Nan Madol House and canal |
The Devil's Post Piles, Mammoth Lakes, California |
Venice of the Western Pacific |
My brother and his wife generously send me their copies of Archaeology magazine and special issues from National Geographic, which allow me to escape to lost worlds while wishing the contemporary one would get lost. The usual areas are covered: the Mediterranean basin, China and Indochina, ancient Britain, the Meso- and Incan Americas, but I never tire of them and you can always learn something new as season after season, dedicated people dig and translate. But who would have thought of an imposing stone city built on a coral reef far out in the Caroline Islands, the loneliest dots in a vast ocean?
Pohnpei Island (one of the four islands comprising today's Federated States of Micronesia) has been settled for over 2,000 years, but one would think its housing would have been built of organic materials,constantly replaced after a generation or two or after a typhoon, and leaving little behind. From around 500 A.D. to 1500 A.D. it was the capital of an increasingly stratified society, ending with the centralized and all-powerful Saudeleur Dynasty, which ruled a population of around 25,000. And did they leave something behind.
For hundreds of years, most intensely in the 12th century, a complex of stone houses and temples separated by canals was erected for the exclusive use of the ruling class. Artificial islands were built on a coral reef in a lagoon off the main island for their regal isolation. There is no food or fresh water there, so it was likely built much more for psychological effect than practical reasons. One is immediately reminded of the Aztec and Egyptian pyramid builders and the high, formidable structures of the Inca.

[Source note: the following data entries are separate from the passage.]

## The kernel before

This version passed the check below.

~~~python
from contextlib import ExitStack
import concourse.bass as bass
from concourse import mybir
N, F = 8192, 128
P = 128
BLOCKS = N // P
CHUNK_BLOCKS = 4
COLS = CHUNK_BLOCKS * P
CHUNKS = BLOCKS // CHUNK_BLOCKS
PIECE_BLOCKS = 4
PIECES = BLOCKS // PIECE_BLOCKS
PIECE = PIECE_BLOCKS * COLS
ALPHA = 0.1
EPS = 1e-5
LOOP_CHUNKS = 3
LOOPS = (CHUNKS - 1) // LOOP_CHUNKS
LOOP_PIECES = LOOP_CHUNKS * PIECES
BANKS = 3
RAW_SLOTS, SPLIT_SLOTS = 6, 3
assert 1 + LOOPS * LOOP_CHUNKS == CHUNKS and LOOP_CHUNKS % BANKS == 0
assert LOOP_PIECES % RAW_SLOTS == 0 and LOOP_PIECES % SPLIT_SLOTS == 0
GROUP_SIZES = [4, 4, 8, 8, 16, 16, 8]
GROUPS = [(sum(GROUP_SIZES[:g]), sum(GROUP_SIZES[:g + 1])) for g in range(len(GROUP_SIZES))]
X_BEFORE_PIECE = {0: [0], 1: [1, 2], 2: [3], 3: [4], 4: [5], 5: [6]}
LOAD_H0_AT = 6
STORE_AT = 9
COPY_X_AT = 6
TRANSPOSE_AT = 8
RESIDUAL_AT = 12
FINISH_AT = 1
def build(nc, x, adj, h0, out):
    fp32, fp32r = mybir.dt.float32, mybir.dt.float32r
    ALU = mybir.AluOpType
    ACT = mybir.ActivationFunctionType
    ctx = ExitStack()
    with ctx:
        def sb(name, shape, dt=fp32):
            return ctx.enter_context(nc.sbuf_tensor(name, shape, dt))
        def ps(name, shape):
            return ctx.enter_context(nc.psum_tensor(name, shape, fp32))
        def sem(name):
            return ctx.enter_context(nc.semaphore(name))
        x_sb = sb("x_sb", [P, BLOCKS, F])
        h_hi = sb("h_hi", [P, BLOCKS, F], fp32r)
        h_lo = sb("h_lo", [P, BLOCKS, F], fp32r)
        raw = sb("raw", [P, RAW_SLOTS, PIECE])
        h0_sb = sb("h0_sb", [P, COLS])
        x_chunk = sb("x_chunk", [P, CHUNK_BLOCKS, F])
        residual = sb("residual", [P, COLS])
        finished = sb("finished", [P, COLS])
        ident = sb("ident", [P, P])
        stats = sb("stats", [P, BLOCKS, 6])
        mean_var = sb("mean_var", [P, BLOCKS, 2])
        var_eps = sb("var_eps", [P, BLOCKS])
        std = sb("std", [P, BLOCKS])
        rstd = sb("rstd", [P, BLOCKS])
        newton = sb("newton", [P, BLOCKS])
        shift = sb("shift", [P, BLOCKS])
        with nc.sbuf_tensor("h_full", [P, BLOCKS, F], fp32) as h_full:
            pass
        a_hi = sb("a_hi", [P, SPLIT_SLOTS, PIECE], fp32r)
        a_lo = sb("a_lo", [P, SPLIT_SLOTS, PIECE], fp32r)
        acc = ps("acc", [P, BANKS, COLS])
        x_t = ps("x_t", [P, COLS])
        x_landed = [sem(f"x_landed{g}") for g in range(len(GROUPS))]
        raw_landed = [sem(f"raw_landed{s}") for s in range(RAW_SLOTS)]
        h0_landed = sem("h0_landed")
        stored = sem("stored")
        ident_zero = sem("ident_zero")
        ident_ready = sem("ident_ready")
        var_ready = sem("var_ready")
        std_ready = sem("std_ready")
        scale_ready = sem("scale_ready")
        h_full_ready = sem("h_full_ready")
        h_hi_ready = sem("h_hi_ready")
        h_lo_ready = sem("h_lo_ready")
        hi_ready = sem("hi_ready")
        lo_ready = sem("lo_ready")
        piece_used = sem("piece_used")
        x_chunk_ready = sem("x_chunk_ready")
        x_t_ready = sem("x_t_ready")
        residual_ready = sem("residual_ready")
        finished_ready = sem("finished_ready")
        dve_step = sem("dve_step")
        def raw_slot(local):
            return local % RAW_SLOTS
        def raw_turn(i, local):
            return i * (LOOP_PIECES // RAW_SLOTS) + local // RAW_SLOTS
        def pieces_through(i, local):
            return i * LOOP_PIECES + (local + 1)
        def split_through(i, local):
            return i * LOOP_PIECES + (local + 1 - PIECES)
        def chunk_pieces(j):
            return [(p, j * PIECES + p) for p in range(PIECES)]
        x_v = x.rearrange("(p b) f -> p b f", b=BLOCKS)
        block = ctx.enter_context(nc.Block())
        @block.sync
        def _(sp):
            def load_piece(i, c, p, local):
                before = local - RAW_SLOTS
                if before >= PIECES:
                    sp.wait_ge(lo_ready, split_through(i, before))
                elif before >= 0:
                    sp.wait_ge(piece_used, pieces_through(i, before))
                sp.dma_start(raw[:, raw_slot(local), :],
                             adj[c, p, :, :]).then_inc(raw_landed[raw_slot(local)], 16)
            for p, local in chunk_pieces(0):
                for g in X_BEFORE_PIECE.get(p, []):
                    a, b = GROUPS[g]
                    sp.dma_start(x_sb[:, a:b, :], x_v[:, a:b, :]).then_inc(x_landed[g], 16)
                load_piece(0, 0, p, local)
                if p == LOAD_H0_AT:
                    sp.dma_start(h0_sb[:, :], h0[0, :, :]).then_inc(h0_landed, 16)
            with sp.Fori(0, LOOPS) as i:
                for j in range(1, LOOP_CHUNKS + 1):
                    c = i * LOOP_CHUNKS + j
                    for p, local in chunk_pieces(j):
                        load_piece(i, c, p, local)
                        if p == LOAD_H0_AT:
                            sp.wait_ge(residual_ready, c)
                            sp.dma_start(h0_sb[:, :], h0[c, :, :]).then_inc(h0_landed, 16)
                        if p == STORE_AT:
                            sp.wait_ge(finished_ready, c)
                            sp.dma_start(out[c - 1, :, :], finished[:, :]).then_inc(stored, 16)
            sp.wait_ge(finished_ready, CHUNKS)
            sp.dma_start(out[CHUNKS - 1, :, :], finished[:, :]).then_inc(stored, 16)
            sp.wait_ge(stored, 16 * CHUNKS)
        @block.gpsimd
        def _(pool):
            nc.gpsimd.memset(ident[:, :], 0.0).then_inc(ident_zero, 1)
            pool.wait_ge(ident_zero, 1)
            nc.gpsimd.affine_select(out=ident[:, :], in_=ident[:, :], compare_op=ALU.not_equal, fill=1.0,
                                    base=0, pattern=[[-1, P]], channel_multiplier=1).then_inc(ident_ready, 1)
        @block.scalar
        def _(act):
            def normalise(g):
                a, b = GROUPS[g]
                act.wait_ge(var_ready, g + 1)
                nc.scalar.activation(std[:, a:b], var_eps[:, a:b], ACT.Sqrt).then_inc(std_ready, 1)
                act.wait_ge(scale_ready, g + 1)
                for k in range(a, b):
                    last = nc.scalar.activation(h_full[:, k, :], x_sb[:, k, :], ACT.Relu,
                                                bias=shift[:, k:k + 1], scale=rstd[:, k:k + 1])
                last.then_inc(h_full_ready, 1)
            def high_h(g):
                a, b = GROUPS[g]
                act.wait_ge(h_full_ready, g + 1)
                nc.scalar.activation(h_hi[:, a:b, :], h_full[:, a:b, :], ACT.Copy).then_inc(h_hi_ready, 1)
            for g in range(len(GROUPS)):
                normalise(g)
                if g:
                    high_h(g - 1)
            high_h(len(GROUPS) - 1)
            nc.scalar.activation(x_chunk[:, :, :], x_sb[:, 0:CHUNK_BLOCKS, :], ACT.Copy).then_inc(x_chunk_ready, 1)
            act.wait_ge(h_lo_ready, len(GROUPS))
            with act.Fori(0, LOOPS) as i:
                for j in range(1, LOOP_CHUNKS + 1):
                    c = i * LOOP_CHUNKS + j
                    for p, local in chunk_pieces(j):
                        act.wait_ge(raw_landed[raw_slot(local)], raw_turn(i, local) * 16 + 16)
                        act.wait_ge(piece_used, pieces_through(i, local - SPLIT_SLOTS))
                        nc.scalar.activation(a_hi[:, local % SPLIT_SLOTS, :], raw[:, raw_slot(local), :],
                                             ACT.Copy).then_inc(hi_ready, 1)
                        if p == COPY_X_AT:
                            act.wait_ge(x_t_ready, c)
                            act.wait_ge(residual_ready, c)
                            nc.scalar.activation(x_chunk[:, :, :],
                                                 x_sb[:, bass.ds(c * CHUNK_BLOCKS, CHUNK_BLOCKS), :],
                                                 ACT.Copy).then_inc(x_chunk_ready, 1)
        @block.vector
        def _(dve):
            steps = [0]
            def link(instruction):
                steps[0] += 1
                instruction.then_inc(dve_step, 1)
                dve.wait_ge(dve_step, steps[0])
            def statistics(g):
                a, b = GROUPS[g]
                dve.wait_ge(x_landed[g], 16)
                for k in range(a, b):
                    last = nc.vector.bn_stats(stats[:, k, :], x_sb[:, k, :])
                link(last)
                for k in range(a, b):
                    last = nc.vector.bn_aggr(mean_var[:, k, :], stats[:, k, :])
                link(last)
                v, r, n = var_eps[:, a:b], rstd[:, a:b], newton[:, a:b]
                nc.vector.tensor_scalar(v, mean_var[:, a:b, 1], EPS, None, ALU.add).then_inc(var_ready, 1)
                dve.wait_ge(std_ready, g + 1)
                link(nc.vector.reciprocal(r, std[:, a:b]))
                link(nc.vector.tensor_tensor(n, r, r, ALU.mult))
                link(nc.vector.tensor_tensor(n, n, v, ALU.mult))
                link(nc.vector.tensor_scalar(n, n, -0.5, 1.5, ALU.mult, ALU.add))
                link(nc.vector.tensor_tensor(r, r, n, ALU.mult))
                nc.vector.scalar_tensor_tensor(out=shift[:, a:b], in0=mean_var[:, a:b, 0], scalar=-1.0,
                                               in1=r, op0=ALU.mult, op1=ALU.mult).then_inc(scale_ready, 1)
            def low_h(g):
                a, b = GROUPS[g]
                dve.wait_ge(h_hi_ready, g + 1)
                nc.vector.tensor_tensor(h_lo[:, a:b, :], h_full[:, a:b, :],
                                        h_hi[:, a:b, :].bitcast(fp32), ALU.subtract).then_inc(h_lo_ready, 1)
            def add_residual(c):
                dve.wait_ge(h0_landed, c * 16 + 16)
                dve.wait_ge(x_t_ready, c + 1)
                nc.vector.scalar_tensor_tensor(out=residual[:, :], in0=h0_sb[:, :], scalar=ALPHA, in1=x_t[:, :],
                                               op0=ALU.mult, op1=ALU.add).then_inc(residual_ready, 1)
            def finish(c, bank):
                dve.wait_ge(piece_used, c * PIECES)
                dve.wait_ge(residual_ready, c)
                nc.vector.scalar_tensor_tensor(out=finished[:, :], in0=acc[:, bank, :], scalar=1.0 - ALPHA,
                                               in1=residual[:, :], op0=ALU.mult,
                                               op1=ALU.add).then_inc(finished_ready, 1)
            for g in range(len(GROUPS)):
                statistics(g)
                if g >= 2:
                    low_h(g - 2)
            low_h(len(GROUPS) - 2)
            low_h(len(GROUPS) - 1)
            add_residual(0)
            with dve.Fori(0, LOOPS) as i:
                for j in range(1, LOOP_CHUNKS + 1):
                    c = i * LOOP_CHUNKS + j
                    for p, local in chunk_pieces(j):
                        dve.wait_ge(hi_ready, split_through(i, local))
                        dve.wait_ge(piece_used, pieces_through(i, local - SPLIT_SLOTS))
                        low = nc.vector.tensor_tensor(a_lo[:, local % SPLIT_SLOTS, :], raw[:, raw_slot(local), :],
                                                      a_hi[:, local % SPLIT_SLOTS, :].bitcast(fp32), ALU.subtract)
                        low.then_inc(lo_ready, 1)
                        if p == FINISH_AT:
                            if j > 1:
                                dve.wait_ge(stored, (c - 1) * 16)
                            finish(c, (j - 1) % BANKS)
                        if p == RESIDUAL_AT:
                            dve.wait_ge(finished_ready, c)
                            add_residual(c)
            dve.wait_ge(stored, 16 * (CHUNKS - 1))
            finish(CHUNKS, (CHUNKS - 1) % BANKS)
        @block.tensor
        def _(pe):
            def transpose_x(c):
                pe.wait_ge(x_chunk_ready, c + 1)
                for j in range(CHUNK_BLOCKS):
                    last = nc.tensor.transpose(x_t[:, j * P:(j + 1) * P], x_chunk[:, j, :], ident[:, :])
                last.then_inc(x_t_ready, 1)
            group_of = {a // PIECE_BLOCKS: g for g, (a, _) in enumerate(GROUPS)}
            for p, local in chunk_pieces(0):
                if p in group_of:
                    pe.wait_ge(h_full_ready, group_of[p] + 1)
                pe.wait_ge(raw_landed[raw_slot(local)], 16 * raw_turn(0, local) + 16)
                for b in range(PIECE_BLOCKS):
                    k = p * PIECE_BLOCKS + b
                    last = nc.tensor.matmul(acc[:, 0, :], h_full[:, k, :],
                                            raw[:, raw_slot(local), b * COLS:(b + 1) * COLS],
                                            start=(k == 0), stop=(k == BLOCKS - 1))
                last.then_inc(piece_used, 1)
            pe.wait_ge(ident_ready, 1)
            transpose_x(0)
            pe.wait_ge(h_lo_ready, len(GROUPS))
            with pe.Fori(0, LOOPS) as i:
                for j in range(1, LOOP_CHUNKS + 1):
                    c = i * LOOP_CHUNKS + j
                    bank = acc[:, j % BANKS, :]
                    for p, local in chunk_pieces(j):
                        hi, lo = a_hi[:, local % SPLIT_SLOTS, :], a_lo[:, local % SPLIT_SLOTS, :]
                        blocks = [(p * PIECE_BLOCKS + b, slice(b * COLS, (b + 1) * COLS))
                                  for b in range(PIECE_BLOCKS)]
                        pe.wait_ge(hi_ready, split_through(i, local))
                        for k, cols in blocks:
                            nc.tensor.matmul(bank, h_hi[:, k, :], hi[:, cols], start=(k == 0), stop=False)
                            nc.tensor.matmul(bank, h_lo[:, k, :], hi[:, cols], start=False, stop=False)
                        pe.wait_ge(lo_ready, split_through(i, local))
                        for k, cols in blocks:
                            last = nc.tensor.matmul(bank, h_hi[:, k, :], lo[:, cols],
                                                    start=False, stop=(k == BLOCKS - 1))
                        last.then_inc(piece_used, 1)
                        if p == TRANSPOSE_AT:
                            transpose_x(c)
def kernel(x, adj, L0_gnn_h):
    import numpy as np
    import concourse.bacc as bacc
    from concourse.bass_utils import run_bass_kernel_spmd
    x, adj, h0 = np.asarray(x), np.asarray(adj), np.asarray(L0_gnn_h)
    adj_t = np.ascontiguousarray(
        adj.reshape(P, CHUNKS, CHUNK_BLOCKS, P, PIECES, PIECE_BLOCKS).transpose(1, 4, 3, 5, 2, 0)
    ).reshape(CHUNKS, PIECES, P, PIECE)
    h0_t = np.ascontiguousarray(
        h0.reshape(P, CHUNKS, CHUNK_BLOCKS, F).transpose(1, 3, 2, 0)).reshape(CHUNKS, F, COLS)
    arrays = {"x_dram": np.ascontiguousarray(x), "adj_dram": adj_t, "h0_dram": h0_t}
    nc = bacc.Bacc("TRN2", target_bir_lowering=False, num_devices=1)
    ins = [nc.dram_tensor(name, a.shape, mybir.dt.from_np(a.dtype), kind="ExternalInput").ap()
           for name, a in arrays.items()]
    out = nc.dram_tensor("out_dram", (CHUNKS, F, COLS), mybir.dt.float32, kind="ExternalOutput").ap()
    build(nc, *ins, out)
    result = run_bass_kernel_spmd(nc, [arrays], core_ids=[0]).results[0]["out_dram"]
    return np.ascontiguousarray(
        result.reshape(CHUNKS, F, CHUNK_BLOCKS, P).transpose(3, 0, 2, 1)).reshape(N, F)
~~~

On Lake Texcoco at Tenochtitlan (today's Mexico City), the Aztecs built many such islands out of organic material, not stone, for the completely practical purpose of agriculture. Nan Madol, like today's gated communities and security-encased high rise condominiums, was built for the safety and status of an elite class only. And well-built it was, from 400,000 hexagonal basalt rock columns, shaped like logs, of up to 10 tons each which were quarried from the island's interior. These formations are found elsewhere so we know what they look like.undisturbed (i.e., at Mammoth Lakes in California and The Giants' Causeway in Ireland). How they separated and transported and then raised them to such heights is a mystery; the orally transmitted myth has it that a magician flew them to the lagoon. As good an explanations as we have, I suppose.
One can almost hear the long-ago king and his nobles telling the nameless people who built their private city and brought them their food (to turn Eva Peron's song in Evita upside down): "We keep no promise; now keep your distance."